Robert Spaeth v. State
07-15-00395-CR
| Tex. App. | Oct 18, 2017Background
- Shortly after midnight on Jan. 21, 2015, Spaeth (Appellant) made a U-turn at the intersection of E Amarillo Blvd and N Johnson St. and was stopped by Officer Serbantez.
- Officer observed the turn, stopped Appellant for allegedly making a U-turn in a “business district,” and conducted a warrantless vehicle search that recovered <2 ounces of marijuana.
- Appellant moved to suppress; parties submitted stipulated facts (including that the U-turn was made at an intersection, safely, without interfering with traffic, and not at a signalized intersection). The motion was denied and Appellant pled guilty under a plea bargain.
- The sole legal question was whether the stop was lawful under Amarillo Municipal Code §16-3-133, which prohibits U-turns in a “business district.” Section 16-3-132 permits U-turns at intersections if done safely and not interfering with traffic.
- Trial court took judicial notice that the intersection had commercial uses on two corners and commercial lots on the other two, and that zoning classified the intersection as “light commercial.”

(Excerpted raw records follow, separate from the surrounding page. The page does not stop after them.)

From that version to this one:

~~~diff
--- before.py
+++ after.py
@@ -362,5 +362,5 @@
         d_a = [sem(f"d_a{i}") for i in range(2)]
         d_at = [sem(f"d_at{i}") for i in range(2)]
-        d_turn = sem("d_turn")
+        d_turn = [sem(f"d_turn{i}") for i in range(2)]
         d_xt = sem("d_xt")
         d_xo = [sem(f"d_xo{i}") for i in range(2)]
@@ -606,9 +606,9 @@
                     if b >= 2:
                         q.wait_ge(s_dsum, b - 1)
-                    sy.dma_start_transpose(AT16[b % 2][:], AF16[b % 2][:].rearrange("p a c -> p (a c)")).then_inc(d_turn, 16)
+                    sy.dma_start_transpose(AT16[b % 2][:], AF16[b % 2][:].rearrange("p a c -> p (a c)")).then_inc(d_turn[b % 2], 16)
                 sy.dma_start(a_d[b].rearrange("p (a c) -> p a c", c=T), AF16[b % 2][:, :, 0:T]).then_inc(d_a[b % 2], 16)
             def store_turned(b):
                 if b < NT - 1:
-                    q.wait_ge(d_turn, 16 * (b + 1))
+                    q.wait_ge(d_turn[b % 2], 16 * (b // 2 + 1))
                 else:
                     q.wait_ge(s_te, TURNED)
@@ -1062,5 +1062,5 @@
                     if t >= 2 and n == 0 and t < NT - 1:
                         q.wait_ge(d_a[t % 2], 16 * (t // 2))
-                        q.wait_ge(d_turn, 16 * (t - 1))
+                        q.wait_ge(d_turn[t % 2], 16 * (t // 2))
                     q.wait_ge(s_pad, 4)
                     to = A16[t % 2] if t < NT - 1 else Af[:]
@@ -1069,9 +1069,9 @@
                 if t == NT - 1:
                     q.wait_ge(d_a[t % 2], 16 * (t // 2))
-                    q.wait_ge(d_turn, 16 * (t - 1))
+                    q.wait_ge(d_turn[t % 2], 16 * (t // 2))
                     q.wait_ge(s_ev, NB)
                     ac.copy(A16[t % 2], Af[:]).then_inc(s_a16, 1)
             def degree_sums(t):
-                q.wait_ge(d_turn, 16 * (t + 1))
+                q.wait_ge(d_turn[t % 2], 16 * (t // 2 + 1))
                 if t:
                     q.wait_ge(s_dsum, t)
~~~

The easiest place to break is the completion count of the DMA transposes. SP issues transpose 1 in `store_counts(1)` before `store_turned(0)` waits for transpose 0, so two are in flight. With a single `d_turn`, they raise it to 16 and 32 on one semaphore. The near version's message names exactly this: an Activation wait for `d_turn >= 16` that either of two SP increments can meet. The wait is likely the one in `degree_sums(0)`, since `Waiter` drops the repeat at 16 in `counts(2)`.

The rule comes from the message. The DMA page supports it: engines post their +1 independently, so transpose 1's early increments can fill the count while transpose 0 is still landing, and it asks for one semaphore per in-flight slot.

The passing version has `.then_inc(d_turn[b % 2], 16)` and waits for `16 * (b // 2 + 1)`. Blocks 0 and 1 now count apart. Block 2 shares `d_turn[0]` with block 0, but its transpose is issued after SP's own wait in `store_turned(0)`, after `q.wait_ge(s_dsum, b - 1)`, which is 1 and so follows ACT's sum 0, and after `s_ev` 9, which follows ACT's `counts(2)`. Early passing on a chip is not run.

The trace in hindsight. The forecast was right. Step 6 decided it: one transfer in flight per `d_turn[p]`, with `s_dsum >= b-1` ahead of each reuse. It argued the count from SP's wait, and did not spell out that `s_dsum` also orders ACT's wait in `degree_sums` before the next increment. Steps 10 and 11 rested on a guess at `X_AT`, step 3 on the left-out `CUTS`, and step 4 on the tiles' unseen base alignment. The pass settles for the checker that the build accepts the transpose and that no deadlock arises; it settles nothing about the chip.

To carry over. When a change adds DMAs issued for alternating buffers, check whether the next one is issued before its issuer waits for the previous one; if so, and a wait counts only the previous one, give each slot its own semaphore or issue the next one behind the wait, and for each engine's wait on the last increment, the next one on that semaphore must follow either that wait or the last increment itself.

- Court of Appeals affirmed, holding the ordinance’s term “business district” was not unconstitutionally vague and that the stop was lawful.
Issues
| Issue | Plaintiff's Argument | Defendant's Argument | Held |
|---|---|---|---|
| Whether the stop was lawful because the U-turn violated §16-3-133 (U-turns prohibited in a “business district”) | Spaeth: §16-3-133 is ambiguous/vague — “business district” either means the narrowly defined “Central Business District” or is undefined and vague; vagueness violates fair notice and the rule of lenity | State: “business district” means any business/commercial zoning area (not limited to the Central Business District); ordinary meaning and zoning map give fair notice; statute is not vague | Held: Court rejects Spaeth’s vagueness argument, concludes §16-3-133 applies to the intersection (zoned commercial), so the stop was lawful |
Key Cases Cited
- United States v. Arvizu, 534 U.S. 266 (U.S. 2002) (reasonable-suspicion/totality-of-circumstances standard for brief investigatory stops)

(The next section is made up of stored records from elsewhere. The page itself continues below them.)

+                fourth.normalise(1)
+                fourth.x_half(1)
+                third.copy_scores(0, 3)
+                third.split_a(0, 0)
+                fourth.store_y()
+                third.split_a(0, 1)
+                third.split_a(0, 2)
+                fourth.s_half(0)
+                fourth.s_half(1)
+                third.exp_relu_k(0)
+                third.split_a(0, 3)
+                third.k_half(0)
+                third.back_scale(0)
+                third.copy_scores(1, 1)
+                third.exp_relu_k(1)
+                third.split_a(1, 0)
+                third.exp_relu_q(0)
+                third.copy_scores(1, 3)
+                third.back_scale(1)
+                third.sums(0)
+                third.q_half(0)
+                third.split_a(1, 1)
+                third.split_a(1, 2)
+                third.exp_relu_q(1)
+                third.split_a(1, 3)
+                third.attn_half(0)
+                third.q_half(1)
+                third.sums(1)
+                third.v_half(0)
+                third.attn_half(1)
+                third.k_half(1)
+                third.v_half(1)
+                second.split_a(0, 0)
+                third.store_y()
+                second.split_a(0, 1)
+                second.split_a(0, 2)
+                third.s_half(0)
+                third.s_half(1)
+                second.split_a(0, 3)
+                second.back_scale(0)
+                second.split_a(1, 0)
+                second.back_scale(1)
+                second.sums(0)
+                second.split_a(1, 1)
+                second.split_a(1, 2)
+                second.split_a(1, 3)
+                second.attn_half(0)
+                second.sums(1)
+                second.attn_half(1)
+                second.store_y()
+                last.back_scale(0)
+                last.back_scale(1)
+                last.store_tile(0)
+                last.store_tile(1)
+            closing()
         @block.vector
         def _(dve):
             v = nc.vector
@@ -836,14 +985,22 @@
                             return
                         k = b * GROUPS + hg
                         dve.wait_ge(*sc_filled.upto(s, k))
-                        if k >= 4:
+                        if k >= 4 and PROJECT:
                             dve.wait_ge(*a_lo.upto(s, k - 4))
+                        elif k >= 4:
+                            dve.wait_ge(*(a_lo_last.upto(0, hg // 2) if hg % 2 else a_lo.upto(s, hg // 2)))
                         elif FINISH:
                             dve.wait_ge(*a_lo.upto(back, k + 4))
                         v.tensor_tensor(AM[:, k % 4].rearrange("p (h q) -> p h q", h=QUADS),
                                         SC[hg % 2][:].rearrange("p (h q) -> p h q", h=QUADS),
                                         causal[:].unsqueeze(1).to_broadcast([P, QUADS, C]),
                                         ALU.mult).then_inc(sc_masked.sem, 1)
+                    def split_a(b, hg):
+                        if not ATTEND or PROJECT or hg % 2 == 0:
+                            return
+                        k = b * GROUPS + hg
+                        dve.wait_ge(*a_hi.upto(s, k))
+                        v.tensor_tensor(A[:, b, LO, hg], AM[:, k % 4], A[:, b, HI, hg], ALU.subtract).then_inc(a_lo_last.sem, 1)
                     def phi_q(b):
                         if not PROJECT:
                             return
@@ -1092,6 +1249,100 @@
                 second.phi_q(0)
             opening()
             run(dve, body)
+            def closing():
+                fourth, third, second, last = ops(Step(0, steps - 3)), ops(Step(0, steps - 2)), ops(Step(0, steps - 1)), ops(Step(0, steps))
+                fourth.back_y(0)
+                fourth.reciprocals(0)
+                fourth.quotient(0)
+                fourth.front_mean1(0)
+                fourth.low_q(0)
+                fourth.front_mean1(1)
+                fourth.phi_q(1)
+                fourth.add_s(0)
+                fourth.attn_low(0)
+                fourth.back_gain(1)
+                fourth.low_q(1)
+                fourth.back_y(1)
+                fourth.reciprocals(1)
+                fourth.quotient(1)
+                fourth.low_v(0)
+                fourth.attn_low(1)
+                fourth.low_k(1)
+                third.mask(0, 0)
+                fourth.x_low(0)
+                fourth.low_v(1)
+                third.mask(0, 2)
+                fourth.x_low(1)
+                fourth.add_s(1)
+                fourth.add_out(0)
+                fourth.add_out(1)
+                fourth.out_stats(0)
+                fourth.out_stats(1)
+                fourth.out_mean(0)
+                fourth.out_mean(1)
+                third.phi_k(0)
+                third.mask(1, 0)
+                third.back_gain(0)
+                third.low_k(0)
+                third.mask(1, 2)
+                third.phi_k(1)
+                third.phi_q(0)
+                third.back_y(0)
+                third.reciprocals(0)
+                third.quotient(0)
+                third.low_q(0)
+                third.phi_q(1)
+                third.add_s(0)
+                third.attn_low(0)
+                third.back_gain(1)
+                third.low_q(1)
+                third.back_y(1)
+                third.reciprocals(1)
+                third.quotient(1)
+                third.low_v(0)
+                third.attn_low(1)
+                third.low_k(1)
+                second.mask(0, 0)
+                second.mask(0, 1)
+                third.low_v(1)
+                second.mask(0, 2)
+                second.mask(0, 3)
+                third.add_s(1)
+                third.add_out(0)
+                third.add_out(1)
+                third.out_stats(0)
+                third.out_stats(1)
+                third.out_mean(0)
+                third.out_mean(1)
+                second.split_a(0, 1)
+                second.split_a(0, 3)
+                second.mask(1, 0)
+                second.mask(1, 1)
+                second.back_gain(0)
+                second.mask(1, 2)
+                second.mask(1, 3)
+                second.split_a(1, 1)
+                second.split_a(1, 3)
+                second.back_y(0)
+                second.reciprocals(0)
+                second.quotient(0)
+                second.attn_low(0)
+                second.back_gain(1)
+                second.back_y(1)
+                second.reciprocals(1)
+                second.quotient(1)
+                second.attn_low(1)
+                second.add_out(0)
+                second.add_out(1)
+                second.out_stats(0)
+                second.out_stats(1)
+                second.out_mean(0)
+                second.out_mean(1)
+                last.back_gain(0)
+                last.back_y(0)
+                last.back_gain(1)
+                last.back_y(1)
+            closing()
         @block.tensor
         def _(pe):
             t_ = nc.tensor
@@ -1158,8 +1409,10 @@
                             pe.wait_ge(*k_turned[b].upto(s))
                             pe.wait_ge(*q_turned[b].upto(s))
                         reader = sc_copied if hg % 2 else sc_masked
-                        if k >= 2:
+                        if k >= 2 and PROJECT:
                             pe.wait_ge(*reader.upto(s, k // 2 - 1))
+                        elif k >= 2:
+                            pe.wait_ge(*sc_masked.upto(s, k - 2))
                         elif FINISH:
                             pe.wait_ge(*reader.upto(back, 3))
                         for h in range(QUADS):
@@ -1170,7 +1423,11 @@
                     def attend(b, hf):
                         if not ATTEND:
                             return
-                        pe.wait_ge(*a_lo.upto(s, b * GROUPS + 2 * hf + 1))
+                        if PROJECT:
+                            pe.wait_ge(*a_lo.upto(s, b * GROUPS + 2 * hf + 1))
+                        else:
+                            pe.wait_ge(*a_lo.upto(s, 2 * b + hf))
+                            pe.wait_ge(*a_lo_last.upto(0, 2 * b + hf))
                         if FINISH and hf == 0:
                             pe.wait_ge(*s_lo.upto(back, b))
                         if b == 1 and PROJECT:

- Terry v. Ohio, 392 U.S. 1 (U.S. 1968) (burden on State to show reasonable suspicion for investigatory detention)
- Grayned v. City of Rockford, 408 U.S. 104 (U.S. 1972) (vagueness/fair notice principles for criminal statutes)
- Furr v. State, 499 S.W.3d 872 (Tex. Crim. App. 2016) (standard of review for suppression hearings)
- Cole v. State, 490 S.W.3d 918 (Tex. Crim. App. 2016) (deference to trial court’s fact findings in suppression rulings)
- Holcombe v. State, 187 S.W.3d 496 (Tex. Crim. App. 2006) (undefined statutory terms are given their ordinary meaning and are not automatically vague)
- Watson v. State, 369 S.W.3d 865 (Tex. Crim. App. 2012) (dictionary meanings may supply ordinary meaning for undefined statutory terms)
- Meuret v. State, 500 S.W.3d 539 (Tex. Crim. App. 2016) (interpretive principles for statutory language and ordinary meaning)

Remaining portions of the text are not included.